• Markets enter final sprint to the holiday break
  • Overnight: Brexit, BoT hold
  • CDN GDP: October up, November uncertain
  • US on tap: claims, durables, PCE, new home sales


Global calendars will go dead quiet after tomorrow, but in the meantime, Brexit negotiations will groan on and continue to combine with COVID-19 headlines to guide markets. Today brought more of the same after the morning developments. The US will fire off another salvo of macro releases in the morning that could impact markets—especially job market signals—and then its calendar goes pretty much silent until the new year. Failing achievement of a Brexit agreement could bring out defensive positioning before the Christmas break.

  • The US S&P500 fell by about ½% along with the DJIA but the Nasdaq closed up ½%. Toronto closed higher, but with little breadth as Shopify singlehandedly added ½% to the index today. European stocks closed up by 1–2% except for a ½% rise in London.
  • Sovereign bonds rallied across North American and European markets.
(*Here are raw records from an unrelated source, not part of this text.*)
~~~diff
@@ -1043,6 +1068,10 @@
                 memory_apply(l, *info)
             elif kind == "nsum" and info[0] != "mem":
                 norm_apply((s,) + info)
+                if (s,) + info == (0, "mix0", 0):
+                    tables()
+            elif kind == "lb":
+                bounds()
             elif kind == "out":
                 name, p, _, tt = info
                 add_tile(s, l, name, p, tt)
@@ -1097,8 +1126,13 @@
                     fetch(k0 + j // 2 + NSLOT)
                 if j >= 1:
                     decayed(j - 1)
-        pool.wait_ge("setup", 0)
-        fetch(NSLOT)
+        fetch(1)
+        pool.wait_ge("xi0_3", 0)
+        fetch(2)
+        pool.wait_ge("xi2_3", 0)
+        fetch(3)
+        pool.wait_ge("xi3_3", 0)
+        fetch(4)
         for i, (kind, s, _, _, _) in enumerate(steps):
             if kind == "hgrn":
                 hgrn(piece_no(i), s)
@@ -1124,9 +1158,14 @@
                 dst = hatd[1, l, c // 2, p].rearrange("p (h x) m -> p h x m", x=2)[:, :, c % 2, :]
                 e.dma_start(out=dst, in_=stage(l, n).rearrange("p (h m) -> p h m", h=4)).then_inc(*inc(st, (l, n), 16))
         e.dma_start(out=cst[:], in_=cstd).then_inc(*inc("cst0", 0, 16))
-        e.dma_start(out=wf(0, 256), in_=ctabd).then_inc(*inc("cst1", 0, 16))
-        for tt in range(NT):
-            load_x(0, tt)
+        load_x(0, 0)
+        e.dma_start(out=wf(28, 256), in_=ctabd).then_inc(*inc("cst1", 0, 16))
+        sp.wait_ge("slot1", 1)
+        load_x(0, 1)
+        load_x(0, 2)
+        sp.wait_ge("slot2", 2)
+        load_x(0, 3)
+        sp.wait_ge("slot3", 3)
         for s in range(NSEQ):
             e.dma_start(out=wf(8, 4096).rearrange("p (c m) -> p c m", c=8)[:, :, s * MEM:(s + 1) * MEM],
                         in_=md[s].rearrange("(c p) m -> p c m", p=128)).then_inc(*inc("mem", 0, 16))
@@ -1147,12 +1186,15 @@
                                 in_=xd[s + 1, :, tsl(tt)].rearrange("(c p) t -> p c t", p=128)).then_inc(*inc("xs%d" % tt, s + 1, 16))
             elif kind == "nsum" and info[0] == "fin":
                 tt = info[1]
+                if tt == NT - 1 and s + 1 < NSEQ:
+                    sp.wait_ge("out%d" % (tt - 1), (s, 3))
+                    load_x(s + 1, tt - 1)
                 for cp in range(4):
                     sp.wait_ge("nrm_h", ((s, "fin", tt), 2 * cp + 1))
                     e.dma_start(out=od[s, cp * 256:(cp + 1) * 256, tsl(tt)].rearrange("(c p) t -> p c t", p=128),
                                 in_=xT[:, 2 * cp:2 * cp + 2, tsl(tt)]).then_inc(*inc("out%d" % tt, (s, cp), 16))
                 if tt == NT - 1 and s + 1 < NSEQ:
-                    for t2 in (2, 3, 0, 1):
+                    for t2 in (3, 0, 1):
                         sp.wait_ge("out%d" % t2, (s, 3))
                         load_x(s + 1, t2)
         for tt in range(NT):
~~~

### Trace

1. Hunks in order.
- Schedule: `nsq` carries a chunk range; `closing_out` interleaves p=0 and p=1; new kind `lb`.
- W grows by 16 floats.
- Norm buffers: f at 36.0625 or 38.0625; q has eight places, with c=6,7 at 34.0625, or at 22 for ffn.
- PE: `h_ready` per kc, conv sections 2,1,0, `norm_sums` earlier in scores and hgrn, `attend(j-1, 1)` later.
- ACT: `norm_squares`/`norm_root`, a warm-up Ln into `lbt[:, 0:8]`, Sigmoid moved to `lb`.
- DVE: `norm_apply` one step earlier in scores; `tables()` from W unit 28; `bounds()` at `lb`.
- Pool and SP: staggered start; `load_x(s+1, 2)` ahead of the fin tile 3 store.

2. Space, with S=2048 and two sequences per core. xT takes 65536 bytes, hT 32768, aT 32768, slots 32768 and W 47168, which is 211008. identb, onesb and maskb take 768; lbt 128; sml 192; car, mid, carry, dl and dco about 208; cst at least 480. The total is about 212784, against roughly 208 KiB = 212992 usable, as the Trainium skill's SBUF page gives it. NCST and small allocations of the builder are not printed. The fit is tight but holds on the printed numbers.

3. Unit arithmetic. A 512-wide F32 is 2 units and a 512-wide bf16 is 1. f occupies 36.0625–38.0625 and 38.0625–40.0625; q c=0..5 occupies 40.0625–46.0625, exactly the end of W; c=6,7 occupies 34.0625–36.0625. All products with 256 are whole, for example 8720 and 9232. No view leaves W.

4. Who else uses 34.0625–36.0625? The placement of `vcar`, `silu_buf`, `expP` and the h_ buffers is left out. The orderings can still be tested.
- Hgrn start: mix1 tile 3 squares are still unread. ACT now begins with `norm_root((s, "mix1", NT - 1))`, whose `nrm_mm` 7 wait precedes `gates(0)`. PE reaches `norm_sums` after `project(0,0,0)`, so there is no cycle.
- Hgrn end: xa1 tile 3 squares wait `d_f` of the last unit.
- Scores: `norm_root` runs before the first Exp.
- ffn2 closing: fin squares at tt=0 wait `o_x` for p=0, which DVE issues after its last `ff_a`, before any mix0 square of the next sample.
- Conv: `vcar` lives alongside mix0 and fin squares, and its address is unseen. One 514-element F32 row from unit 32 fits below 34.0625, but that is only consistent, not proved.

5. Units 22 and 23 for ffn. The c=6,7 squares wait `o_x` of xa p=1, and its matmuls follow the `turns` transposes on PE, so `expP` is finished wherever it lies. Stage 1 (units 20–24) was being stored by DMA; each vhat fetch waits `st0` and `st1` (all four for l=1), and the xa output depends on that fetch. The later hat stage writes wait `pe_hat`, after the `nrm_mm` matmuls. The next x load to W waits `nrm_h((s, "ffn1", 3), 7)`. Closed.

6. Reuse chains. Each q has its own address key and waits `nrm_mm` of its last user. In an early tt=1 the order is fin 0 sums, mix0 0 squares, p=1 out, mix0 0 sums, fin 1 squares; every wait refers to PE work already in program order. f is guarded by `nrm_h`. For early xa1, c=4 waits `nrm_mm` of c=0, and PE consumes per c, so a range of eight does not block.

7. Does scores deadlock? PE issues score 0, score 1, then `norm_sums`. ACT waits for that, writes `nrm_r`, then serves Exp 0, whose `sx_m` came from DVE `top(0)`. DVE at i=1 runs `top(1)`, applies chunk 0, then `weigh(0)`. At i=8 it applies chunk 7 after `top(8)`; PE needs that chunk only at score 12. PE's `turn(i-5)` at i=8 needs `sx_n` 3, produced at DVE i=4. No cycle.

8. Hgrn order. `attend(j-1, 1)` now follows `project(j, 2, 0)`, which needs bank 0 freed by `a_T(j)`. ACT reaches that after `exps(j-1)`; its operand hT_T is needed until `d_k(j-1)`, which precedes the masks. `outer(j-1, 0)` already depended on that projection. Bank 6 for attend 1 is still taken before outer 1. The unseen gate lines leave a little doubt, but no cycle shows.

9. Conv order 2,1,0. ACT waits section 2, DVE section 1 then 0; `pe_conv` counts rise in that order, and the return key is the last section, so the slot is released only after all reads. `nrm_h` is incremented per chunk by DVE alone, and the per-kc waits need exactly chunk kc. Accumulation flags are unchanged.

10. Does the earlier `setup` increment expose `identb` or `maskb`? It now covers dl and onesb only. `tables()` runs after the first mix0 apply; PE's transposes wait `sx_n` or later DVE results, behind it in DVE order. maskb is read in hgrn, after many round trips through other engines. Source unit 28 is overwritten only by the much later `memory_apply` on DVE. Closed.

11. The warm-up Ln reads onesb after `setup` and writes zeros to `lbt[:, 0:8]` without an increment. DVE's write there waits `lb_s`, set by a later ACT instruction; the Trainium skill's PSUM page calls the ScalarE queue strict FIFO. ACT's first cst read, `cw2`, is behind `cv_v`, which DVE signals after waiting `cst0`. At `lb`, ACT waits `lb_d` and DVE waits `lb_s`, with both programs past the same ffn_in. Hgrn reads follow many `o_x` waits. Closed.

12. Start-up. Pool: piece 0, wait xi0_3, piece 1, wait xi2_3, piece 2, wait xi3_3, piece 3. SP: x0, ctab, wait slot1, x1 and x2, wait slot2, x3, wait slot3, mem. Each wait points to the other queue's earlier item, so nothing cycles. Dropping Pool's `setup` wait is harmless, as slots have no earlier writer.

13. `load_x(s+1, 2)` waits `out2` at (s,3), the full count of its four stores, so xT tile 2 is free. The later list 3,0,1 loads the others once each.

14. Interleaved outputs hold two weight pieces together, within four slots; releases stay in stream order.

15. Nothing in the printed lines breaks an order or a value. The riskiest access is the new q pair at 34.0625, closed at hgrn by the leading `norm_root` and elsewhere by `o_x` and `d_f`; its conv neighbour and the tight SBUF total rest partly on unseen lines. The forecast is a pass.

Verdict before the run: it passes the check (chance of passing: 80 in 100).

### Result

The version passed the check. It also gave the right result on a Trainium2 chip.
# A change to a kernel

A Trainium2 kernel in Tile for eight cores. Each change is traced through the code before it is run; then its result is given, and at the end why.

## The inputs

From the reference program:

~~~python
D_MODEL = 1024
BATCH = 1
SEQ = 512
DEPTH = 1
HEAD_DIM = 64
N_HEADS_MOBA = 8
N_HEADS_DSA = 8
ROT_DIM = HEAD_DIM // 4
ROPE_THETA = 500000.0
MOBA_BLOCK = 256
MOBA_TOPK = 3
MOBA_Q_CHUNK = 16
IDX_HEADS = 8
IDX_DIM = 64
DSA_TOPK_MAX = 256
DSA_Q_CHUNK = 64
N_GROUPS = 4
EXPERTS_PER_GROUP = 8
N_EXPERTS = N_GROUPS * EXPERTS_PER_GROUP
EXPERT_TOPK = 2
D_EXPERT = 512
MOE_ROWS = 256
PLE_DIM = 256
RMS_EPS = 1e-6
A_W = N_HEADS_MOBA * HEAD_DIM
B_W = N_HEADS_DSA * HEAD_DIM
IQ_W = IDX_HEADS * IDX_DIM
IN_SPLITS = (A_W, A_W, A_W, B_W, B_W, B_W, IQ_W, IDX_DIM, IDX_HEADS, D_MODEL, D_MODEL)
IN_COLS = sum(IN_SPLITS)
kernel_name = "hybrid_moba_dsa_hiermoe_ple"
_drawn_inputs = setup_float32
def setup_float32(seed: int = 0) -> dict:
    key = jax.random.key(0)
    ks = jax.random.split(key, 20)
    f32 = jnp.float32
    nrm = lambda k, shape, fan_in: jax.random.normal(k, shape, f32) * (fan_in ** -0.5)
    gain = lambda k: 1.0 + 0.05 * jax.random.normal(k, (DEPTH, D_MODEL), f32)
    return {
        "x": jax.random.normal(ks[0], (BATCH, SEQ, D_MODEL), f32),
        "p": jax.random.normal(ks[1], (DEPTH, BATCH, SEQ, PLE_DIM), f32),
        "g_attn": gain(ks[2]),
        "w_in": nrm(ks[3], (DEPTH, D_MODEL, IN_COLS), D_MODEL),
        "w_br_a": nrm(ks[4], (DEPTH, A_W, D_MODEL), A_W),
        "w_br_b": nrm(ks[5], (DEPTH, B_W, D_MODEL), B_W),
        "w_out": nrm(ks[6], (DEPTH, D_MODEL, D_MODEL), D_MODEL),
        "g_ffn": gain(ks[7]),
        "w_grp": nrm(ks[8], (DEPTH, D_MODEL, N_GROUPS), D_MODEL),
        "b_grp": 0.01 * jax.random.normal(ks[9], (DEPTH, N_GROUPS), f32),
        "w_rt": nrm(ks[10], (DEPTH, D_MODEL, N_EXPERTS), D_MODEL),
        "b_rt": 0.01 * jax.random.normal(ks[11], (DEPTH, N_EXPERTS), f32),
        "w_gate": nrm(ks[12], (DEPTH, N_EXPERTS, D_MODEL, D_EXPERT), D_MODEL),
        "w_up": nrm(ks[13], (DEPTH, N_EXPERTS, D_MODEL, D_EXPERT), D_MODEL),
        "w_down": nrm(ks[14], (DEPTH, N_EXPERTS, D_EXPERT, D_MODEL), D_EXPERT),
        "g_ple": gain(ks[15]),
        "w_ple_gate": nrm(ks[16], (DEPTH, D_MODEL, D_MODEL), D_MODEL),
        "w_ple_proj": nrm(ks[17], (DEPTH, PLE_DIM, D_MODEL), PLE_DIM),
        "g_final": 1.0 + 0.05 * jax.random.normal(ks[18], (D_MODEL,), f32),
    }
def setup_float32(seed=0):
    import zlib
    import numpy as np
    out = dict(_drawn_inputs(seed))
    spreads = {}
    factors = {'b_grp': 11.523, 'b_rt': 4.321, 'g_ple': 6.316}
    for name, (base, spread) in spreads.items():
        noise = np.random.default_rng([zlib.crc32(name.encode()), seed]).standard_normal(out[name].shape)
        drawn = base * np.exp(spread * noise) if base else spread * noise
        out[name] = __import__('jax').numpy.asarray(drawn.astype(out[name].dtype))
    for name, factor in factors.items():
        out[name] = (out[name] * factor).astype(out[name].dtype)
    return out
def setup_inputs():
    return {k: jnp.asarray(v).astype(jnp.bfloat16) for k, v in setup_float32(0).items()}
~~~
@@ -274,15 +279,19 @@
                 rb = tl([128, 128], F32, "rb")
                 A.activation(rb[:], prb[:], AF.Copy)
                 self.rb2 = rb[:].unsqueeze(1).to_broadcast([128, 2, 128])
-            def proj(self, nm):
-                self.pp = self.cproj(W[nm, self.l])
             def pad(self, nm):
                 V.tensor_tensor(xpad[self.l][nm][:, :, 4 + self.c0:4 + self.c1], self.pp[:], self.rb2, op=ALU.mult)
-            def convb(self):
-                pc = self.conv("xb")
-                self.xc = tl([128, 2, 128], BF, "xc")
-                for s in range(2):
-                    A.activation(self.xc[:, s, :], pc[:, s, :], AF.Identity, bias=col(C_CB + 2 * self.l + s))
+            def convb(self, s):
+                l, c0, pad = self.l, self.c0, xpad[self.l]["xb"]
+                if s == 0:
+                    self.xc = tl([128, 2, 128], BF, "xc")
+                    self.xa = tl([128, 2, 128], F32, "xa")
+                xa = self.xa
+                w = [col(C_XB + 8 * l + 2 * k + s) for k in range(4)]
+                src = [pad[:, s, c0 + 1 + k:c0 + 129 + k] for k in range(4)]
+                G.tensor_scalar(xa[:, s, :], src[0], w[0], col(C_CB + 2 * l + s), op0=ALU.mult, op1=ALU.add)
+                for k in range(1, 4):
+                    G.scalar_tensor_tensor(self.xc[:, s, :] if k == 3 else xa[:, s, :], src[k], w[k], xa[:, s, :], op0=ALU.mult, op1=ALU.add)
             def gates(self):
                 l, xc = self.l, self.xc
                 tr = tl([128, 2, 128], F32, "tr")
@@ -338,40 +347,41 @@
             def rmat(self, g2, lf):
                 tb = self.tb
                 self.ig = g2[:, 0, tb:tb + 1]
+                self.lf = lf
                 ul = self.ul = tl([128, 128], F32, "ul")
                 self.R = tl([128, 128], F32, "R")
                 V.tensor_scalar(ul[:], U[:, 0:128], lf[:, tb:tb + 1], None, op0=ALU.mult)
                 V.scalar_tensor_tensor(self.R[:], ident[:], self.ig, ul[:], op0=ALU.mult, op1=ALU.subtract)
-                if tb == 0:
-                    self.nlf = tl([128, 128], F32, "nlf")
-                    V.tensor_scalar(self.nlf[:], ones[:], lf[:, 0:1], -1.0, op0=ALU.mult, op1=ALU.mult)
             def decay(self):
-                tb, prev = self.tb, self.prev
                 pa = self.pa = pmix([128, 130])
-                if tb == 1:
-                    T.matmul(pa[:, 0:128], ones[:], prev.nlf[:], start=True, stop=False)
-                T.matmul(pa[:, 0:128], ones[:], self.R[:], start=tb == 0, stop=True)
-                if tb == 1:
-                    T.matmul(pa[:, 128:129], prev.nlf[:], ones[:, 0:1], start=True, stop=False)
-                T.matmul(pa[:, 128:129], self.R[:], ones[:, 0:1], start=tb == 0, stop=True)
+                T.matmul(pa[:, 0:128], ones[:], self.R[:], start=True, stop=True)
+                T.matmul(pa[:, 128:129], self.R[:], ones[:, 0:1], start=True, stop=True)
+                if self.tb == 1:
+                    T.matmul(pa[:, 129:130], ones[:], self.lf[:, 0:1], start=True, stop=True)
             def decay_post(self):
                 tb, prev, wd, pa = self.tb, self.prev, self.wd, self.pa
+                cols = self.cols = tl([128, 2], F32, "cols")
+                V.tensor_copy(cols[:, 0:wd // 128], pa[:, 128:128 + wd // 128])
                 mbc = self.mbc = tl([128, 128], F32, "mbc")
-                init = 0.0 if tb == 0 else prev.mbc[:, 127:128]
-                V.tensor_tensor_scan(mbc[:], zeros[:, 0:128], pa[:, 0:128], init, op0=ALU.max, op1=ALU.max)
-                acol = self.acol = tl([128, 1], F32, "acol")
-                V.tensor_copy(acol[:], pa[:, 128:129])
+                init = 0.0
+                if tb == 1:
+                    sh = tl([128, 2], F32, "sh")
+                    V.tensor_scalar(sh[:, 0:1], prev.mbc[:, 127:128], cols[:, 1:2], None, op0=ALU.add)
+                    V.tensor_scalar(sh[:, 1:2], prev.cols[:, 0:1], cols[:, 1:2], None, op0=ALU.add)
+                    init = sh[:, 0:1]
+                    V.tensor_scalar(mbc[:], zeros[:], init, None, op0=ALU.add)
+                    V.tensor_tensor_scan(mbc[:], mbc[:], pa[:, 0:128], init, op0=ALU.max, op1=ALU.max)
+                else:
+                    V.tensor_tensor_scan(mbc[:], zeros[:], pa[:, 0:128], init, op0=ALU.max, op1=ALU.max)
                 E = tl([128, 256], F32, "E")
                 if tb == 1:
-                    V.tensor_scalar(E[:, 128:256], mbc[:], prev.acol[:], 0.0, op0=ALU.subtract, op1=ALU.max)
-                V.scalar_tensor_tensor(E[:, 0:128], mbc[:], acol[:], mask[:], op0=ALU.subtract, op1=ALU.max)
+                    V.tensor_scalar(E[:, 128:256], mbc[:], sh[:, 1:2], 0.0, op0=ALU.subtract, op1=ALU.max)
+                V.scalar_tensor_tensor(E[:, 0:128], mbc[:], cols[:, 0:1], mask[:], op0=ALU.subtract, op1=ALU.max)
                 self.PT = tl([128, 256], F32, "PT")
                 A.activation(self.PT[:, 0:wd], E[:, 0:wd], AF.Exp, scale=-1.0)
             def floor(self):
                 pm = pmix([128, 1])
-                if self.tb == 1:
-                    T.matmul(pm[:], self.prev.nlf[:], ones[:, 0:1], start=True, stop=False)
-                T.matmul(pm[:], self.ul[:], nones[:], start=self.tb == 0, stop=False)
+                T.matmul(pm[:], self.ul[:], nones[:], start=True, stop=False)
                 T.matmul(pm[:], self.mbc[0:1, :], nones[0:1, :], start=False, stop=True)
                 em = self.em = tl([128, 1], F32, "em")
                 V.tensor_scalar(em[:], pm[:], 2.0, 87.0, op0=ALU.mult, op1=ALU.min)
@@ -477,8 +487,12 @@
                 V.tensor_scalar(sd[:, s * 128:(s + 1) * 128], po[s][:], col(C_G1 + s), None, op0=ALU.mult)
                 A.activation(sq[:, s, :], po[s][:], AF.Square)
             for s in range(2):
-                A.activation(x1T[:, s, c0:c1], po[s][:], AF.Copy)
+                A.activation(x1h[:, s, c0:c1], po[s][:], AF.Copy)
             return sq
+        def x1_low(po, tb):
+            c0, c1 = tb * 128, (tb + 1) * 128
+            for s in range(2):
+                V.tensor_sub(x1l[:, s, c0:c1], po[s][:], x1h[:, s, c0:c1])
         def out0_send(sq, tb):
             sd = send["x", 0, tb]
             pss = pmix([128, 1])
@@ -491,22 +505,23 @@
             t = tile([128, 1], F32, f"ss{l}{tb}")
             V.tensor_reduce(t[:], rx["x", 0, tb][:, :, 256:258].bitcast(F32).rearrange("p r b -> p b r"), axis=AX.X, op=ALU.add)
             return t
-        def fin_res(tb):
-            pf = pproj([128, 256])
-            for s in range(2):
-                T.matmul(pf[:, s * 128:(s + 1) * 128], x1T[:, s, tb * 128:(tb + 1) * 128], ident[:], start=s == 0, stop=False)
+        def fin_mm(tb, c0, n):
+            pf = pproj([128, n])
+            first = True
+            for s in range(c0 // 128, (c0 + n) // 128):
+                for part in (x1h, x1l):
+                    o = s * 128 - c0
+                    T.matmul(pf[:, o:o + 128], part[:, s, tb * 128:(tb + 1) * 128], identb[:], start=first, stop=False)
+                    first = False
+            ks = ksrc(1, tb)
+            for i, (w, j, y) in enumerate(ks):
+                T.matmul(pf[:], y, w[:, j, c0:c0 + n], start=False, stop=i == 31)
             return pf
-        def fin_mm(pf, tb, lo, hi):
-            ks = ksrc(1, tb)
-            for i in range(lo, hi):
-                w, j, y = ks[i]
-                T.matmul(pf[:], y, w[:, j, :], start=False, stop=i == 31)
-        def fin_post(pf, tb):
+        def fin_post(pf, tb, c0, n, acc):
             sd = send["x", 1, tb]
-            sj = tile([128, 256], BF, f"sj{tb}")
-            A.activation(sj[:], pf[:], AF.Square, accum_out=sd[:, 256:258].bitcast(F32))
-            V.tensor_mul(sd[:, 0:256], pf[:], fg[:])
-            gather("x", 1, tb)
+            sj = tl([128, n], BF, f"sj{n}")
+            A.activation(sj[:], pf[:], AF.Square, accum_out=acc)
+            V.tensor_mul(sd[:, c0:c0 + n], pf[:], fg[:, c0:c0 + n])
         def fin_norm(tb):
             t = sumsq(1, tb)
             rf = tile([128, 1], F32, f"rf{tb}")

The gilts front-end led the rally as the 2s10s curve steepened a little. US and Canadian sovereign yields fell by about 2bps in 10s by the time of publishing.
  • The dollar climbed again with gains of just under ½% to over 1% across major currencies.
  • Oil fell by about 2%.


Overnight markets will continue to monitor Brexit negotiations. The only release on tap will be the policy decision by the Bank of Thailand and they are expected to hold at 0.5% (2:05amET).


The US and Canada will update a series of macroeconomic readings tomorrow morning.

Canada releases October GDP and provides guidance for November GDP (8:30amET). StatsCan previously guided that growth would be 0.2% m/m in October based upon preliminary estimates.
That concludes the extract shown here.